**What you will do:**
Find the line with "- 1.5 us lost" in the records below. Copy it and every line after it, up to and including the line with "was too small.**".

####################

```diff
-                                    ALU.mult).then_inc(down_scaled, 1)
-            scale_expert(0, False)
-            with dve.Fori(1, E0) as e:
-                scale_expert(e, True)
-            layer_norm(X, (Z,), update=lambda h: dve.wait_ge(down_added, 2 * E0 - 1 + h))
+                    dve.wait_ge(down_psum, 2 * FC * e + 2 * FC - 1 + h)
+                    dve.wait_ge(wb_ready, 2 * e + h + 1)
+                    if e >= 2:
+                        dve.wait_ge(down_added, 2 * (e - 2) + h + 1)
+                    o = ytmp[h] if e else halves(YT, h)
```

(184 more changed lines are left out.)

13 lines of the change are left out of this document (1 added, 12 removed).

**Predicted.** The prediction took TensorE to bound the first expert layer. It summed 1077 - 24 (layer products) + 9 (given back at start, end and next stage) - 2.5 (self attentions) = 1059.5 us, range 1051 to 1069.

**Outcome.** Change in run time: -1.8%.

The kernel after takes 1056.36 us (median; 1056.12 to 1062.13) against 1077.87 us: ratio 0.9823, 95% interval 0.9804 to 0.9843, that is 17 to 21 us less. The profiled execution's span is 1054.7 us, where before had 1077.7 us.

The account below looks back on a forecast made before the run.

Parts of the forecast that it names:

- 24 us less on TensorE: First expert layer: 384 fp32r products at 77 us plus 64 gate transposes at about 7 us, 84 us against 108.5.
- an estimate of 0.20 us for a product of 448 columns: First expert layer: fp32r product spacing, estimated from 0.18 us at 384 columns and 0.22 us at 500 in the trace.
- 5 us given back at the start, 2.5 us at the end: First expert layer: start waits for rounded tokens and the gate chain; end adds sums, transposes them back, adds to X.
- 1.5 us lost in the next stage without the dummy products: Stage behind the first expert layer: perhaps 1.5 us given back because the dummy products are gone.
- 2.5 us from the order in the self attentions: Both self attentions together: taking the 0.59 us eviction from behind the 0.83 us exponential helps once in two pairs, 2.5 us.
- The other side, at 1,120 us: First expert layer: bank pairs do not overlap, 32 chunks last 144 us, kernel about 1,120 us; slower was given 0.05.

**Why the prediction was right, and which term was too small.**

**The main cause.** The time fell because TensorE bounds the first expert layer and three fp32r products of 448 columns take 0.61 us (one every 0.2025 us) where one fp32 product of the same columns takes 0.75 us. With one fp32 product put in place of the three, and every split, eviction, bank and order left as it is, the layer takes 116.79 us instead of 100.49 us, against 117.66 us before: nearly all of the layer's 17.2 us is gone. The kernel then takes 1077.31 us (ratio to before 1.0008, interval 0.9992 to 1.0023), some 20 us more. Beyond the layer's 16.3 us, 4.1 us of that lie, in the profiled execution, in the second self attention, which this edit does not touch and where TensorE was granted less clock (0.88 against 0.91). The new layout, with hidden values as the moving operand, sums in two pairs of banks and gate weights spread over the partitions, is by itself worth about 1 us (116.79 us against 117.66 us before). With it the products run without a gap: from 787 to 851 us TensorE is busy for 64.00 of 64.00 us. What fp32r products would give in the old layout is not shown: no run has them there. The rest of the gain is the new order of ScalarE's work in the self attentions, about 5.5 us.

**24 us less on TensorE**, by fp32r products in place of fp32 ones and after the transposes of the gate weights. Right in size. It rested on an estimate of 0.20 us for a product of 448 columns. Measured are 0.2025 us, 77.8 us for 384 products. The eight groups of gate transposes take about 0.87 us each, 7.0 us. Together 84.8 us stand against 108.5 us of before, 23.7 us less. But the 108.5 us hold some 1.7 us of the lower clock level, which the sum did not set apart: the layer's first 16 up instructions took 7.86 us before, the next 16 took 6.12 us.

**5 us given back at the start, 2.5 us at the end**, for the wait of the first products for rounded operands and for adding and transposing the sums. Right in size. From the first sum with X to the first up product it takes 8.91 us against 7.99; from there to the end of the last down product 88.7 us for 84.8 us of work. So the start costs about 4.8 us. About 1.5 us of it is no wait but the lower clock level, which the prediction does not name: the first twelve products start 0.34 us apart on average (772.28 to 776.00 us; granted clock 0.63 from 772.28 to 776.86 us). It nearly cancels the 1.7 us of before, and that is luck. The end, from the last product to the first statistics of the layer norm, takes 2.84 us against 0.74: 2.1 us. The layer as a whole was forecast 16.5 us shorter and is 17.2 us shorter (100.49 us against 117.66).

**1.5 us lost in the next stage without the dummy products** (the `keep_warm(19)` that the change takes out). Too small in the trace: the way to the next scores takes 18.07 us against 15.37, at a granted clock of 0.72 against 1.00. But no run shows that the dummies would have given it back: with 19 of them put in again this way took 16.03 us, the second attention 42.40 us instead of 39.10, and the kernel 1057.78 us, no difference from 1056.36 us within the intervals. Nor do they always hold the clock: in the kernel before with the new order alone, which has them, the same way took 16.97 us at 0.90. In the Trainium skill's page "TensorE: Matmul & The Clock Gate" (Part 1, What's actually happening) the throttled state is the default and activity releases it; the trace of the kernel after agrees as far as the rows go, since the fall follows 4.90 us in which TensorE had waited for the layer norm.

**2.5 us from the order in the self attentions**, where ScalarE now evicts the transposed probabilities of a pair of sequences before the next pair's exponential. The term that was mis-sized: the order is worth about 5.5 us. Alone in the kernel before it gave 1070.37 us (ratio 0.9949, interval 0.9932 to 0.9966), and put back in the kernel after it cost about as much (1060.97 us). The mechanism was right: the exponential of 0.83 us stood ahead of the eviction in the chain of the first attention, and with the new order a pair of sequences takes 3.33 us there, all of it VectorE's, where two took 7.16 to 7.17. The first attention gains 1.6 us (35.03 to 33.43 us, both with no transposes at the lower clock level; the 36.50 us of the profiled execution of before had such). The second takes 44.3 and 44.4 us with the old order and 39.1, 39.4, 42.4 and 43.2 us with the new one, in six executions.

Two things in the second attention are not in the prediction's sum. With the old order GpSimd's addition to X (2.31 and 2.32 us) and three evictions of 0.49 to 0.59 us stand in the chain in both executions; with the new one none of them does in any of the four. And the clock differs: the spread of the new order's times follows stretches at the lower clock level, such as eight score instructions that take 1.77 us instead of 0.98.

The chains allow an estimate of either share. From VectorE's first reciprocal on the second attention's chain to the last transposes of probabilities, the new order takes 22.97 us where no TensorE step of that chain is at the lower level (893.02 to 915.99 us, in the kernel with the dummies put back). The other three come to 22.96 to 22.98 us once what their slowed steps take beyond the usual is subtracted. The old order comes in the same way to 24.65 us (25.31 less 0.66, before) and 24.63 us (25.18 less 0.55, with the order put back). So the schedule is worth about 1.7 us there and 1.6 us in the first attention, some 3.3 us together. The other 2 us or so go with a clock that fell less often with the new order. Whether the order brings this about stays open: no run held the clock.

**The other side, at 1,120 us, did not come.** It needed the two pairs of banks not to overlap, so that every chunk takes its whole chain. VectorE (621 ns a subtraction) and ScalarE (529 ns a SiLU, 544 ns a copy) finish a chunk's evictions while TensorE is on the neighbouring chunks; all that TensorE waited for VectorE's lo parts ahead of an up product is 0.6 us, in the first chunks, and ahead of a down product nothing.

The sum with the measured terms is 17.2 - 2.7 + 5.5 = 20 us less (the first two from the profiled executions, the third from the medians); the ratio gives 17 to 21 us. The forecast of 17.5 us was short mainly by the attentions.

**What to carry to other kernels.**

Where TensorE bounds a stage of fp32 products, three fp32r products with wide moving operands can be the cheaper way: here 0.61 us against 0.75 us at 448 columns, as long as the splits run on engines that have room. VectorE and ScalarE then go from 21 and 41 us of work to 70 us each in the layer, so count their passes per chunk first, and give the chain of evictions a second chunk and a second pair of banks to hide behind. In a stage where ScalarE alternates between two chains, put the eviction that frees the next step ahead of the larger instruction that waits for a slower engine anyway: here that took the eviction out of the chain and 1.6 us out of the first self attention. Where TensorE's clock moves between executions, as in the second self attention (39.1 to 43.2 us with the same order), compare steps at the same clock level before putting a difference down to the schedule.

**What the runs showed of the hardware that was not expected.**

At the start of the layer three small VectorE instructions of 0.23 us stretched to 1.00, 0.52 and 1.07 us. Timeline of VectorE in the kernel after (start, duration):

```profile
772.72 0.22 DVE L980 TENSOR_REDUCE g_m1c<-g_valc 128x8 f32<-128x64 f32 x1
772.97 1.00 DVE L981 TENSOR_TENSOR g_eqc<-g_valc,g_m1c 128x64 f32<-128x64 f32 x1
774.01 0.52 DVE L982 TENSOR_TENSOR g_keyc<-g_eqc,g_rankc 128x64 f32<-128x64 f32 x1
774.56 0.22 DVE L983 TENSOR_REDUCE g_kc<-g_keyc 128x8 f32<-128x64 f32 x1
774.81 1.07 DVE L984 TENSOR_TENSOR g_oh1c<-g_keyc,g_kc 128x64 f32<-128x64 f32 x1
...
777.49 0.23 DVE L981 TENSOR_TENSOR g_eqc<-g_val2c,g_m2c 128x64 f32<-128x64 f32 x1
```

####################

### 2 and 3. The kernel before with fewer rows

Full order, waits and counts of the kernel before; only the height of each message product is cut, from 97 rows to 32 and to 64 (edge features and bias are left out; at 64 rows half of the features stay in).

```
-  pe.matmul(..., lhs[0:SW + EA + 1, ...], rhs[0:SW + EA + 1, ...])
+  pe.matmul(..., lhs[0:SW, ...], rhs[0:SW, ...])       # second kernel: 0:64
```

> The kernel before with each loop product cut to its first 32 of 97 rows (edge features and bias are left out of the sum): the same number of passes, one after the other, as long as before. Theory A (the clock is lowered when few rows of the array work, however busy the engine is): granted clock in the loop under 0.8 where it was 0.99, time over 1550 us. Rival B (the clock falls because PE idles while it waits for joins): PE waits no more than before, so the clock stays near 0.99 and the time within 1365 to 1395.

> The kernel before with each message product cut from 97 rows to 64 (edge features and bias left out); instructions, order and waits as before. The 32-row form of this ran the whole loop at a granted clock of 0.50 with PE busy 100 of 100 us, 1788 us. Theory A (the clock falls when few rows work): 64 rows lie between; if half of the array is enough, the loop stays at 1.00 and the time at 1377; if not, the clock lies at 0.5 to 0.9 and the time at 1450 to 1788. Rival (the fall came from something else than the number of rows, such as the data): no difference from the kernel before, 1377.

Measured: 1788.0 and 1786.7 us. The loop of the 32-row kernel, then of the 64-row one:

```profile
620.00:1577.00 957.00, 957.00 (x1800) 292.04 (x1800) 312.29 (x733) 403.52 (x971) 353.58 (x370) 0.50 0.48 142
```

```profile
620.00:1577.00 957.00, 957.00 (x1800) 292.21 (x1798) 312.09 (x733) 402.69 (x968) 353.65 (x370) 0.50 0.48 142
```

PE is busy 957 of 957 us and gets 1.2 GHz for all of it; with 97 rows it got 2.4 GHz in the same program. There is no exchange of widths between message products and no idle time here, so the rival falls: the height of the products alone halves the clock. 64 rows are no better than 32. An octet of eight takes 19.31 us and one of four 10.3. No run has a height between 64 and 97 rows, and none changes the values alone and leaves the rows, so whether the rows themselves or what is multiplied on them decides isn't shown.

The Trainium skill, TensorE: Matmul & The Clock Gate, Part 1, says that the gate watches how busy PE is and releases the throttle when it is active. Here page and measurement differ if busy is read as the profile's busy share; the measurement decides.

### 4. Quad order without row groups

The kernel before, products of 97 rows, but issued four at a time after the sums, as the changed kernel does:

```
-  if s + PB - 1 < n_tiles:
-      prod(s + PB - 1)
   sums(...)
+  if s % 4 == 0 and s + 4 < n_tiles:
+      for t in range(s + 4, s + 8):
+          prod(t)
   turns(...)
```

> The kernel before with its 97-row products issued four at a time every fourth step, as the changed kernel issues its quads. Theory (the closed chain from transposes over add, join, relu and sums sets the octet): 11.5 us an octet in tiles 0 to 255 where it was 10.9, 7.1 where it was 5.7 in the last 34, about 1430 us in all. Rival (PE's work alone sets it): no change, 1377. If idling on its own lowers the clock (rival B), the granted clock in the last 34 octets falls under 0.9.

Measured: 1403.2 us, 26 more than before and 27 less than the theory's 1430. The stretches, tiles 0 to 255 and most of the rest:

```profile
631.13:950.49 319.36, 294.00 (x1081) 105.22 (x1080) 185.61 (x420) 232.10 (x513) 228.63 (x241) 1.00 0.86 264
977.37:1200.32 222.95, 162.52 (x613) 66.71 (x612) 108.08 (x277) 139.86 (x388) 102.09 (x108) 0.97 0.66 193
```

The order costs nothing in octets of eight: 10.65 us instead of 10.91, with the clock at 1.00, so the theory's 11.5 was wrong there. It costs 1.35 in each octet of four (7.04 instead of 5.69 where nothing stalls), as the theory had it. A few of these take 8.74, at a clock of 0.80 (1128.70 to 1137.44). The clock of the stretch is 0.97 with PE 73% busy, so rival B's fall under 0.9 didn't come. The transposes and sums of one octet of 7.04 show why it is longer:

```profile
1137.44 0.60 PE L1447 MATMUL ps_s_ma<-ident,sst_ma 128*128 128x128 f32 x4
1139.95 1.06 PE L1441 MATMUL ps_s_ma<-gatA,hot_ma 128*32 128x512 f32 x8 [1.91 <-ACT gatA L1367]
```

####################

**Response:**
- 1.5 us lost in the next stage without the dummy products: Stage behind the first expert layer: perhaps 1.5 us given back because the dummy products are gone.
- 2.5 us from the order in the self attentions: Both self attentions together: taking the 0.59 us eviction from behind the 0.83 us exponential helps once in two pairs, 2.5 us.
- The other side, at 1,120 us: First expert layer: bank pairs do not overlap, 32 chunks last 144 us, kernel about 1,120 us; slower was given 0.05.

**Why the prediction was right, and which term was too small.**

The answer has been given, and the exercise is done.